* **ACTIVITY**
Two lines mark the range in the entries below: the one holding "link(nc.vector.tensor_copy(pos[:, :, :], posf[:, :, :]))" and the one holding "1, None, ALU.logical_shift_right))". Set down those two and all lines between them, exactly.

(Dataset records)
★ ★ ★
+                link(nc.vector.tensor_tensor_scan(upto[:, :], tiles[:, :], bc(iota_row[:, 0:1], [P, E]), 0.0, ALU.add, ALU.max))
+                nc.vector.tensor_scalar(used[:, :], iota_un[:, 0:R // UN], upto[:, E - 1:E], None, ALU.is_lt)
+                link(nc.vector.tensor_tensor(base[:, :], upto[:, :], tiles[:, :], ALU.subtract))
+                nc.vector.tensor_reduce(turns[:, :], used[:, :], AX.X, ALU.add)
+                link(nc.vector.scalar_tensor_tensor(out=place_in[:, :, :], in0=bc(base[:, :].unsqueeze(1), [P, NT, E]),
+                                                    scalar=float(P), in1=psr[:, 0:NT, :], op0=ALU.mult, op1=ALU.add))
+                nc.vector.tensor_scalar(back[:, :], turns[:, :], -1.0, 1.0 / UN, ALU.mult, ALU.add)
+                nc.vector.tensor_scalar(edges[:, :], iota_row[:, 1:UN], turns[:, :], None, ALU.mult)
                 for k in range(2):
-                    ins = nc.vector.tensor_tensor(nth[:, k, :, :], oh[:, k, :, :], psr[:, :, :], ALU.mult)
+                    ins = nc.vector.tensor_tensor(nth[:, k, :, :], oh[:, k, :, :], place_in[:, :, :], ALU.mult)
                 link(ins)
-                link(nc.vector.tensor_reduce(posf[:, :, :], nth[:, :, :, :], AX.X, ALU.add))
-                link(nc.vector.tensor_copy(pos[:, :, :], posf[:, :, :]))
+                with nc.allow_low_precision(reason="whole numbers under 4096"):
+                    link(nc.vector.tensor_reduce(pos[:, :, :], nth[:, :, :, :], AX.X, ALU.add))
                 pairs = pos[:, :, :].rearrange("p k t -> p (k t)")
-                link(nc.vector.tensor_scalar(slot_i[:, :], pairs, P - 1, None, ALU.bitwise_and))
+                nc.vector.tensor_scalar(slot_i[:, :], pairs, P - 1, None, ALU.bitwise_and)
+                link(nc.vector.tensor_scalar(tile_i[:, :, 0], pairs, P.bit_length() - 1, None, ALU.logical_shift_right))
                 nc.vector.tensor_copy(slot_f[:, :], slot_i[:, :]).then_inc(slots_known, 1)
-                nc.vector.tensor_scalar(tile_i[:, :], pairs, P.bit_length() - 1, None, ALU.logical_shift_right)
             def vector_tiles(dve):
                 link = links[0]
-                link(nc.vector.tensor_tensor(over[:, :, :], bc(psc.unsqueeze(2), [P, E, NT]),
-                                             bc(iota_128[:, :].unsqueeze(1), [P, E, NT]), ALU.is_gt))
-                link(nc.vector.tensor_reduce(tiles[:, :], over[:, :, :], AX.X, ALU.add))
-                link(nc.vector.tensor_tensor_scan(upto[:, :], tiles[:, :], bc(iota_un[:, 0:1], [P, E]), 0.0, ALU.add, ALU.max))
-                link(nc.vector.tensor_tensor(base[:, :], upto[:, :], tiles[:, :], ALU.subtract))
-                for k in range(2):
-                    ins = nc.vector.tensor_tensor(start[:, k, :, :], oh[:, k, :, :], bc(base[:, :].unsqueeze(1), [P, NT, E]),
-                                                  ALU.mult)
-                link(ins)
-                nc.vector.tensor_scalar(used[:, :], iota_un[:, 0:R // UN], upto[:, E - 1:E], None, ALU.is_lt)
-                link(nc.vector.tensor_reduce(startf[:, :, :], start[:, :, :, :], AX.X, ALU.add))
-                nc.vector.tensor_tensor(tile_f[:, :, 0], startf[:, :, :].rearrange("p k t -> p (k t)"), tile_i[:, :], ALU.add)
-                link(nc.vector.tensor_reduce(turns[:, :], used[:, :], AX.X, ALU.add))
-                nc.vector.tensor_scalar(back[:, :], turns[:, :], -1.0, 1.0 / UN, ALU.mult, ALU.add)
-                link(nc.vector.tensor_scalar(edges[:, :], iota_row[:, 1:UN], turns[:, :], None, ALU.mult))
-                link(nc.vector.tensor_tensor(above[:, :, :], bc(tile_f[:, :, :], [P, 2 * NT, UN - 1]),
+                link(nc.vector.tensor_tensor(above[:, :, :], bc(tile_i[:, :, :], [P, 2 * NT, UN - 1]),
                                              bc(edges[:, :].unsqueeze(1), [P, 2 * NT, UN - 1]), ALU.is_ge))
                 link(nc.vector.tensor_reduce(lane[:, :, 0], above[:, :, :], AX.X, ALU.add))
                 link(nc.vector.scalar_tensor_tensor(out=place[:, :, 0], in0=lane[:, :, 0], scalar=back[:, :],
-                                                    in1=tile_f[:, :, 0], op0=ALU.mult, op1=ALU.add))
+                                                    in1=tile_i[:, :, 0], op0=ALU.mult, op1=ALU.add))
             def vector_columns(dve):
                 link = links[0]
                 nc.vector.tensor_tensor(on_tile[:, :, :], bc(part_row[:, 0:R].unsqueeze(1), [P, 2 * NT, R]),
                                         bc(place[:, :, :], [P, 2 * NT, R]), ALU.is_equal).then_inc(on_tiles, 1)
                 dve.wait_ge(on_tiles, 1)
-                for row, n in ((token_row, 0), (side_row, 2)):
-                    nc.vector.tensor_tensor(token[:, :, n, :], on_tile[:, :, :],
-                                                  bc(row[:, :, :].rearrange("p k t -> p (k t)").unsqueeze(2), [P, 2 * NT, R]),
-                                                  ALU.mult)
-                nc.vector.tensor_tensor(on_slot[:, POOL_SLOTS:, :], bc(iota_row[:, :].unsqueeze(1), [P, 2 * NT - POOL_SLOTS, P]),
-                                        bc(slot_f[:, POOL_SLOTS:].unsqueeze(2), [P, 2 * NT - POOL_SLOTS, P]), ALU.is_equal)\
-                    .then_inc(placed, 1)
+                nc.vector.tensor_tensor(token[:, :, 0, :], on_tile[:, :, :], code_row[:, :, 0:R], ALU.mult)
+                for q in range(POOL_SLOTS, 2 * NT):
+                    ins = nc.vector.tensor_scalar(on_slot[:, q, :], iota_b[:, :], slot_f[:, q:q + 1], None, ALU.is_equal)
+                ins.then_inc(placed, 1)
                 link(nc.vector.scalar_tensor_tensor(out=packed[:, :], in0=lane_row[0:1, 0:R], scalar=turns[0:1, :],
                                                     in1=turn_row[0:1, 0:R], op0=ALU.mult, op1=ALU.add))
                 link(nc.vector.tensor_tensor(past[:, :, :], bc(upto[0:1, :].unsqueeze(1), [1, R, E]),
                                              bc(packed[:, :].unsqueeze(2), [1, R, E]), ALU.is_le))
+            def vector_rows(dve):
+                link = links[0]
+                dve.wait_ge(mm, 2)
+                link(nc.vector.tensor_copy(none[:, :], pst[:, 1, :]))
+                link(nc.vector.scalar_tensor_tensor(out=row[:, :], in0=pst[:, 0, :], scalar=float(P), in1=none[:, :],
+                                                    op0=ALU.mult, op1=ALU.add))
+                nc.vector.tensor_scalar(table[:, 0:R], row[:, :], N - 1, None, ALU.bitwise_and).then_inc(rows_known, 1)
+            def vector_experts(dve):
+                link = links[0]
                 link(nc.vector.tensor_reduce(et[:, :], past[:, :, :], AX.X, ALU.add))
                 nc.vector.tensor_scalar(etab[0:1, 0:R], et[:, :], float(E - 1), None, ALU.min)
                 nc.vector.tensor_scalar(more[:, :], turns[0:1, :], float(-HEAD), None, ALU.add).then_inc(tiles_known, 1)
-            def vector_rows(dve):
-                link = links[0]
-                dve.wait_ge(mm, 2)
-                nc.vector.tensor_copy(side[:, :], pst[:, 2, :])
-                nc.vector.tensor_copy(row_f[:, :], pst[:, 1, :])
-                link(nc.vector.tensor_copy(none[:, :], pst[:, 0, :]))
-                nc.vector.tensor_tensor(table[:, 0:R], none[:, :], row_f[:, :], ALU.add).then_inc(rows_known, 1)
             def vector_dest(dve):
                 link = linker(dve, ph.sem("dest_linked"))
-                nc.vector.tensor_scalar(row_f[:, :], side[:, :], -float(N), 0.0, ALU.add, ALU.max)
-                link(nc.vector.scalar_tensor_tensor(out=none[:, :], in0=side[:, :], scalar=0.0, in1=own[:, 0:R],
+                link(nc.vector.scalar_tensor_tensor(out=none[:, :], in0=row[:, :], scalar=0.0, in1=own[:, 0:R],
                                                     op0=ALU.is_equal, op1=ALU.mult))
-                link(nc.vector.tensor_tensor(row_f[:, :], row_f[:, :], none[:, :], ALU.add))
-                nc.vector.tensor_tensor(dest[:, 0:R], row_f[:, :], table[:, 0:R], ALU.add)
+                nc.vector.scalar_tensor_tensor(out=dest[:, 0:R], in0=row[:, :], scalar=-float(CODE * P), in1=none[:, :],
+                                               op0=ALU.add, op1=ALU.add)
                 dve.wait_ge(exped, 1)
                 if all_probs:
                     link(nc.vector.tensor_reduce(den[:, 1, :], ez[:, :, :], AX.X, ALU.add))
★ ★ ★
* **TASK ANSWER**
-                link(nc.vector.tensor_copy(pos[:, :, :], posf[:, :, :]))
+                with nc.allow_low_precision(reason="whole numbers under 4096"):
+                    link(nc.vector.tensor_reduce(pos[:, :, :], nth[:, :, :, :], AX.X, ALU.add))
                 pairs = pos[:, :, :].rearrange("p k t -> p (k t)")
-                link(nc.vector.tensor_scalar(slot_i[:, :], pairs, P - 1, None, ALU.bitwise_and))
+                nc.vector.tensor_scalar(slot_i[:, :], pairs, P - 1, None, ALU.bitwise_and)
+                link(nc.vector.tensor_scalar(tile_i[:, :, 0], pairs, P.bit_length() - 1, None, ALU.logical_shift_right))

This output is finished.